Monday, June 06, 2016

Did We Forget?

DDAYPS6N_4_WEB
A View Into Death's Face
Seventy-two years ago today, an unimaginable eternity ago given today's culture, Allied Forces led by the Americans, stormed the heavily fortified beaches at Normandy, France.  Over thirty-six hundred Americans lost their lives that day in a matter of just a few hours, and 29,000 during the entire battle.  To put that in perspective relative to today's terms, that's 6 times as many Americans lost in the entire Iraqi War.  Six times the KIA, in a few hours.  Most of those survivors are gone now, but we promised we would remember their sacrifice that led to the year-long liberation of Europe, and ultimately the defeat of the Nazi ideology.  But have we remembered?  In the mainstream media, as well as in the alternative media, I found only one reference to D-Day:  Charles Schultz, creator of the Peanuts comic strip, remembered.  The strip today showed Snoopy swimming ashore amid the barricades.

Never Forget Why I Died Here
I guess that war was so long ago, and was fought over things that aren't meaningful today, that celebration of those 29,000 - and all the others on both sides who were killed  - just isn't worthy of remembrance any more.  Things like national sovereignty, personal freedom, and the forceful resistance of tyranny, are just  quaint ideas that are out of fashion today.  Today we celebrate only the Self, the center of being: the I, Me, Mine.  Self sacrifice for a greater good is long out of style; today's philosophy is to sacrifice all for Self.  We don't fight for a national identity; today we "fight" for multiculturalism, an ideological abomination that satisfies no one, and damages the psyche as well.  We "fight" for safe spaces, where the truth of the real world cannot reach nor harm us.
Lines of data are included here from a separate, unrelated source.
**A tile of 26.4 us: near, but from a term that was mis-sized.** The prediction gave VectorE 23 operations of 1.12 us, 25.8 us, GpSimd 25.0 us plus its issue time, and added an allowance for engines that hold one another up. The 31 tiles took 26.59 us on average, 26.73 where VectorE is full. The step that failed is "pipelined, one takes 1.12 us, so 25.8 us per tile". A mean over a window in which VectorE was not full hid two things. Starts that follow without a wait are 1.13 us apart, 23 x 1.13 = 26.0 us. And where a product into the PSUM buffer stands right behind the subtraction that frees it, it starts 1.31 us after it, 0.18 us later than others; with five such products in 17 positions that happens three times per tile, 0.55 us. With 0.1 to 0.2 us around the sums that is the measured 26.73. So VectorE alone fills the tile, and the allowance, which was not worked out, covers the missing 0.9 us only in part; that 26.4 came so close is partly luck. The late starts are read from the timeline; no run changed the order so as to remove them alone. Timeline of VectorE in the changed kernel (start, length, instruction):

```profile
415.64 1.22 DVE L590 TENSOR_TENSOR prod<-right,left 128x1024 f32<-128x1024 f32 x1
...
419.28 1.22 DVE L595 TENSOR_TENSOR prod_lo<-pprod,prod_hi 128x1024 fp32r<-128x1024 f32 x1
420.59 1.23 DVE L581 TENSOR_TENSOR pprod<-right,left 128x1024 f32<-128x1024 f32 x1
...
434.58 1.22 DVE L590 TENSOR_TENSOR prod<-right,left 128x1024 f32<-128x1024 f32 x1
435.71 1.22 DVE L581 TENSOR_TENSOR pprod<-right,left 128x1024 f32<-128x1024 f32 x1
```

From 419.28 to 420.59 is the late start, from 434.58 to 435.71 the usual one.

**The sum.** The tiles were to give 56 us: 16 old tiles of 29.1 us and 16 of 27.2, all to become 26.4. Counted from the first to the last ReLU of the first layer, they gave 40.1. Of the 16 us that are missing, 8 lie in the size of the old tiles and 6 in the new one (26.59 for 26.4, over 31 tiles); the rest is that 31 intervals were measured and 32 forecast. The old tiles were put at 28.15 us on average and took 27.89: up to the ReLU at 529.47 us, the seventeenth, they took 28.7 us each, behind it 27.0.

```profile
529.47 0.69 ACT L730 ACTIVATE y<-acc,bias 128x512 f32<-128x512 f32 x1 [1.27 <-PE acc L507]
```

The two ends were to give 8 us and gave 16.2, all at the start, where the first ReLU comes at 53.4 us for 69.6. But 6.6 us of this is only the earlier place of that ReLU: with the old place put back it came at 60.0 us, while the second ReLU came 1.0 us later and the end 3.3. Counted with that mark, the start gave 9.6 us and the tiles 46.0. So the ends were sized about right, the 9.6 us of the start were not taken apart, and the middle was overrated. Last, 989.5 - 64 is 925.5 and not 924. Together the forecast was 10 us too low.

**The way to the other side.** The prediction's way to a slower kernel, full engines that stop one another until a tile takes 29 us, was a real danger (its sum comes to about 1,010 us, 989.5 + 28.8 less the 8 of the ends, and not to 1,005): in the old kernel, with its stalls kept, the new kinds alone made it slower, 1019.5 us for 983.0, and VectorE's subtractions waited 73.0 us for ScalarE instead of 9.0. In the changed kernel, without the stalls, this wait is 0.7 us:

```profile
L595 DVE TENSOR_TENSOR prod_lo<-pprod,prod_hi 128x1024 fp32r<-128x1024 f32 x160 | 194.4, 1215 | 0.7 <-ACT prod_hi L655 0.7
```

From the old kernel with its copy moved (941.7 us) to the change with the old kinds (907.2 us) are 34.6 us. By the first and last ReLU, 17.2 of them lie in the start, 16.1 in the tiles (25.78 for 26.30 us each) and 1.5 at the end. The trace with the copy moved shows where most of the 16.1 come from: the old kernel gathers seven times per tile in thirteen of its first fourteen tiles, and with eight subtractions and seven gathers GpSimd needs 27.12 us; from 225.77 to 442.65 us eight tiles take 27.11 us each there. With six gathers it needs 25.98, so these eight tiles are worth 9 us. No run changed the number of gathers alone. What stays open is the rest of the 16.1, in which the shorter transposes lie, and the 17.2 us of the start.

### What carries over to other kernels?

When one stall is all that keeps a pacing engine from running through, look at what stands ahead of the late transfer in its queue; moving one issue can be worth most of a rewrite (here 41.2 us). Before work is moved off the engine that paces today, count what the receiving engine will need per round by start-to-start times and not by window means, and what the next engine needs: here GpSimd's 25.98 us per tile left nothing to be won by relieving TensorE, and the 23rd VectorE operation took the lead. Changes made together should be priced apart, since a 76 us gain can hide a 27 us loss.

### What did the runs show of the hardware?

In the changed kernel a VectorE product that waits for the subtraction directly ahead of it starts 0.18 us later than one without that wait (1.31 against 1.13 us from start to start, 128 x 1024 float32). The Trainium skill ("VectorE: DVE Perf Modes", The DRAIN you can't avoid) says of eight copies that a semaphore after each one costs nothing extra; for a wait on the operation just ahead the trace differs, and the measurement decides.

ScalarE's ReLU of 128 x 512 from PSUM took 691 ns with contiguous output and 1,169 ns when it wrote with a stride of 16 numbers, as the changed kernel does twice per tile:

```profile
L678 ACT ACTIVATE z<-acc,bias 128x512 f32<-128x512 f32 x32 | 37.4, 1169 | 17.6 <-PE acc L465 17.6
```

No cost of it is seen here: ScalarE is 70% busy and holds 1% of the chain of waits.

We "fight" for an extreme minority of sexually confused individuals to dictate a new set of sexual and societal mores to the majority, in defiance of millennia of established cultural behavior.  And worse, to consider oneself a "patriot" or an "American" is to be ridiculed and demeaned by our enlightened betters.  But in any of the aforementioned "fights", did anyone actually make the ultimate sacrifice?  Was it a matter of such importance that one would lay down one's life for it?  No.  It's just background noise.  It's a distraction; a deviation from our normal, safe and secure lives.  It's just for a little excitement in an otherwise predetermined, boring life.
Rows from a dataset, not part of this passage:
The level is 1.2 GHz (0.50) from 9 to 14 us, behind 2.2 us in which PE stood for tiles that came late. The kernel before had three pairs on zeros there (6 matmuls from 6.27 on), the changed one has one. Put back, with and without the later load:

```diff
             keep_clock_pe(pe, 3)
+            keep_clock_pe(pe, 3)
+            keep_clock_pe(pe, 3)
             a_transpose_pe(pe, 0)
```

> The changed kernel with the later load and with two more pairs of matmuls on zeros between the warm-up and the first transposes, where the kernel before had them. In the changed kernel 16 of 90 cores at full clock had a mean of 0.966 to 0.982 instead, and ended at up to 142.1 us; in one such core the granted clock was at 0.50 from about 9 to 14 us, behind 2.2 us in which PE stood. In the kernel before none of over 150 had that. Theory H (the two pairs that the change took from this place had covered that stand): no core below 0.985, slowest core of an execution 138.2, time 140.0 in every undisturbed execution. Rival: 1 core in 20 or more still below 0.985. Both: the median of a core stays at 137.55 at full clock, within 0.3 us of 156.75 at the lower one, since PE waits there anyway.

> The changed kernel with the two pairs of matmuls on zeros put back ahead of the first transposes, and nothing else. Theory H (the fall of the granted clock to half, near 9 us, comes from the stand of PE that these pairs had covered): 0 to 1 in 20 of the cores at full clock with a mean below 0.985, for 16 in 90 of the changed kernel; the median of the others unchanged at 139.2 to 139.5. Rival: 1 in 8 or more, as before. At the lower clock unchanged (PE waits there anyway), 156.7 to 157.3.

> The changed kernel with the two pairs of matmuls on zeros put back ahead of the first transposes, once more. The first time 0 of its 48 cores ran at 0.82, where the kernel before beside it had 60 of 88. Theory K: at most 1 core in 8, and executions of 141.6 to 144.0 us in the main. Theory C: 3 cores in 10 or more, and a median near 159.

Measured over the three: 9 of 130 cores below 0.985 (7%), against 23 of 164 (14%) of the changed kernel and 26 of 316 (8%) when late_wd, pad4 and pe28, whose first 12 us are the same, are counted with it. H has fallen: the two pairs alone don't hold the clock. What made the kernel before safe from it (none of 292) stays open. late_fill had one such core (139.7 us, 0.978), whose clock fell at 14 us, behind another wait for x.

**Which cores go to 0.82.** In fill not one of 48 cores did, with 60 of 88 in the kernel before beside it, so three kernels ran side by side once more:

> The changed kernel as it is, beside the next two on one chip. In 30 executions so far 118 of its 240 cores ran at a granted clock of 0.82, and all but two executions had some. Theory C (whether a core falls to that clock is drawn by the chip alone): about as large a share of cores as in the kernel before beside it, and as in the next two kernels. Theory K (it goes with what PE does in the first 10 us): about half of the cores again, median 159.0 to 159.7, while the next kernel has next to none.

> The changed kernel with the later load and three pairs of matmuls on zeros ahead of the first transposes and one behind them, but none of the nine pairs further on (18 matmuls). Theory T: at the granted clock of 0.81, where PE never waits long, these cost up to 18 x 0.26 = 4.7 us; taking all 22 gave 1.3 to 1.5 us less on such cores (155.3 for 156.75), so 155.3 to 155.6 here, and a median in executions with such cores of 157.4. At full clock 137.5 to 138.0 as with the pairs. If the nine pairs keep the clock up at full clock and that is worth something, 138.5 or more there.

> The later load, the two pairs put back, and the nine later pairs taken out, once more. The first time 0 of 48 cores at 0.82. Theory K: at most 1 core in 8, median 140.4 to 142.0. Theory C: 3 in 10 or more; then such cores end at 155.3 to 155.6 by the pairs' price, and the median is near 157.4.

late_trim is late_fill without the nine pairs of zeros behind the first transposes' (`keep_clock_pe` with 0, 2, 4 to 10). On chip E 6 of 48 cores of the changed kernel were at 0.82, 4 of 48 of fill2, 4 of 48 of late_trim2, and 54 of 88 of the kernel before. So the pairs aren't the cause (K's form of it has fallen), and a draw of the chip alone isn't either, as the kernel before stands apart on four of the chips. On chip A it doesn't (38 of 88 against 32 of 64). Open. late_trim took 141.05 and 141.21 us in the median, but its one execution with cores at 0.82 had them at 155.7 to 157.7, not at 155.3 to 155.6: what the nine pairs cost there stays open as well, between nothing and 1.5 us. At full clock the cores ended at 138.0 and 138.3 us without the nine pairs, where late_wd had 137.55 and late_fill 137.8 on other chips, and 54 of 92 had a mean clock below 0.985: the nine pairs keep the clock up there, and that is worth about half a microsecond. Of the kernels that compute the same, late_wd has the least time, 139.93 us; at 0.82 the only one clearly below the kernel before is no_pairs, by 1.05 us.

But when a new threat rears its ugly head here in the heartland, when a dirty nuke goes off in your city, or when a suicide bomber decimates a sporting event or a concert, you may get a dim realization of what seven million American men realized here in the heartland in 1941.  That there are things worth really fighting for:  your family, your way of life, your personal freedom, your country, and in this new 21st century, your God.